Tenotomy-induced muscle atrophy is sex-specific and independent of NFκB.

机构信息

Program in Physical Therapy, Washington University School of Medicine, St. Louis, United States.

Department of Orthopaedic Surgery, Washington University School of Medicine, St Louis, United States.

出版信息

Elife. 2022 Dec 12;11:e82016. doi: 10.7554/eLife.82016.

DOI:10.7554/eLife.82016
PMID:36508247
原文链接:https://pmc.ncbi.nlm.nih.gov/articles/PMC9873255/
Abstract

The nuclear factor-κB (NFκB) pathway is a major thoroughfare for skeletal muscle atrophy and is driven by diverse stimuli. Targeted inhibition of NFκB through its canonical mediator IKKβ effectively mitigates loss of muscle mass across many conditions, from denervation to unloading to cancer. In this study, we used gain- and loss-of-function mouse models to examine the role of NFκB in muscle atrophy following rotator cuff tenotomy - a model of chronic rotator cuff tear. IKKβ was knocked down or constitutively activated in muscle-specific inducible transgenic mice to elicit a twofold gain or loss of NFκB signaling. Surprisingly, neither knockdown of IKKβ nor overexpression of caIKKβ significantly altered the loss of muscle mass following tenotomy. This finding was consistent across measures of morphological adaptation (fiber cross-sectional area, fiber length, fiber number), tissue pathology (fibrosis and fatty infiltration), and intracellular signaling (ubiquitin-proteasome, autophagy). Intriguingly, late-stage tenotomy-induced atrophy was exacerbated in male mice compared with female mice.

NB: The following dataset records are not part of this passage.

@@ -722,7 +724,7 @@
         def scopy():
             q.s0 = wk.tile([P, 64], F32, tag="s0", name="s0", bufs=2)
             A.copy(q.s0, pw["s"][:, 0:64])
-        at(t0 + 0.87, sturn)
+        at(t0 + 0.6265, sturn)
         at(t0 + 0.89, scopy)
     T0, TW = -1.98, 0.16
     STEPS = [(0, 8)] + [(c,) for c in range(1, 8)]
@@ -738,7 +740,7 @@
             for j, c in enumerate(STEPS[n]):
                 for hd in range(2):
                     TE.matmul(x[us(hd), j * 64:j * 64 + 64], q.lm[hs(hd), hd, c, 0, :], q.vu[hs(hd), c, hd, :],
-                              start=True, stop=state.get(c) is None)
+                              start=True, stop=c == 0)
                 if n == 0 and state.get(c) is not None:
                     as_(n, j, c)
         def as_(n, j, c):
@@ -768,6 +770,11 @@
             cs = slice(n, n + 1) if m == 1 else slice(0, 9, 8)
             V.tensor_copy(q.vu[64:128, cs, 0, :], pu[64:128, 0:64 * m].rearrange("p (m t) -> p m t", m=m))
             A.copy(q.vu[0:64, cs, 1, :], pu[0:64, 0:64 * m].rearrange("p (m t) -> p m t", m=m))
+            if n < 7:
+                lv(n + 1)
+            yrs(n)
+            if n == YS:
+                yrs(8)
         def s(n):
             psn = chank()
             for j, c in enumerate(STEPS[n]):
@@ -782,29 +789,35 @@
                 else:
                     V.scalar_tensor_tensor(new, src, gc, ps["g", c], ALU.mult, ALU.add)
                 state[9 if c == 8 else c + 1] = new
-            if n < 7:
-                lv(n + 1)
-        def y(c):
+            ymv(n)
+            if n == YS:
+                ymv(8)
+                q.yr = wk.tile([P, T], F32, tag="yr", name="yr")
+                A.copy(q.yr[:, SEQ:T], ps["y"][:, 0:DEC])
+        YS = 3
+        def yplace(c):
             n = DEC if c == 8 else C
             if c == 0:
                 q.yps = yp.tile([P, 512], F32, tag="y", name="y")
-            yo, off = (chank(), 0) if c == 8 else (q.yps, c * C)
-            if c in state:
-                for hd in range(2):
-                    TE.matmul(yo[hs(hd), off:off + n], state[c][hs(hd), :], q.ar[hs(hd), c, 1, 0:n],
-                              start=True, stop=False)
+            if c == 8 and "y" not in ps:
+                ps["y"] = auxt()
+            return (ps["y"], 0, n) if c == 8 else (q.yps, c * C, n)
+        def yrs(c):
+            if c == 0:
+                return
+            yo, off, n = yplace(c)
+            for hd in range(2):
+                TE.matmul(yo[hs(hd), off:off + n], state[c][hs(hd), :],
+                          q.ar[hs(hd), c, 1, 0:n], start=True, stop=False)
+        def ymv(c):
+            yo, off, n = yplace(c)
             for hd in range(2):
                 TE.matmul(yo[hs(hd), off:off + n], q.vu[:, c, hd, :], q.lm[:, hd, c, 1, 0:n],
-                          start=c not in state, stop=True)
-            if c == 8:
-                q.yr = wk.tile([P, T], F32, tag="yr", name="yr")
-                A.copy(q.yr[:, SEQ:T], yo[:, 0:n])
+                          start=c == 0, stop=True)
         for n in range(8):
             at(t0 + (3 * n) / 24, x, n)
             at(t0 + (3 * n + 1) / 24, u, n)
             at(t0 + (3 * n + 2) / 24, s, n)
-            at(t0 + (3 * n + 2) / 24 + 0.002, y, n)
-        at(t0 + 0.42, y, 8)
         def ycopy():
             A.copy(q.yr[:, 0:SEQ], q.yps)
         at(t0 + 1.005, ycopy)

This sex specificity was driven by ongoing decreases in fiber cross-sectional area, which paralleled the accumulation of large autophagic vesicles in male, but not female muscle. These findings suggest that tenotomy-induced atrophy is not dependent on NFκB and instead may be regulated by autophagy in a sex-specific manner.

摘要

核因子-κB(NFκB)通路是骨骼肌萎缩的主要途径,受多种刺激驱动。通过其经典介质 IKKβ 靶向抑制 NFκB 可有效减轻多种情况下的肌肉质量损失,从去神经支配到卸载到癌症。在这项研究中,我们使用了 gain- 和 loss-of-function 小鼠模型来研究 NFκB 在肩袖 Tenotomy 后肌肉萎缩中的作用 - 一种慢性肩袖撕裂模型。在肌肉特异性诱导型转基因小鼠中敲低或组成型激活 IKKβ,以引发 NFκB 信号的两倍增益或损失。令人惊讶的是,敲低 IKKβ或过表达 caIKKβ都没有显着改变 Tenotomy 后肌肉质量的损失。这一发现与形态适应的各种测量结果一致(纤维横截面积、纤维长度、纤维数量)、组织病理学(纤维化和脂肪浸润)和细胞内信号(泛素-蛋白酶体、自噬)。有趣的是,与雌性小鼠相比,雄性小鼠晚期 Tenotomy 诱导的萎缩更为严重。这种性别特异性是由纤维横截面积的持续下降驱动的,这与雄性肌肉中大量自噬小体的积累相平行,但雌性肌肉中没有。这些发现表明,Tenotomy 诱导的萎缩不依赖于 NFκB,而是可能以性别特异性方式受到自噬的调节。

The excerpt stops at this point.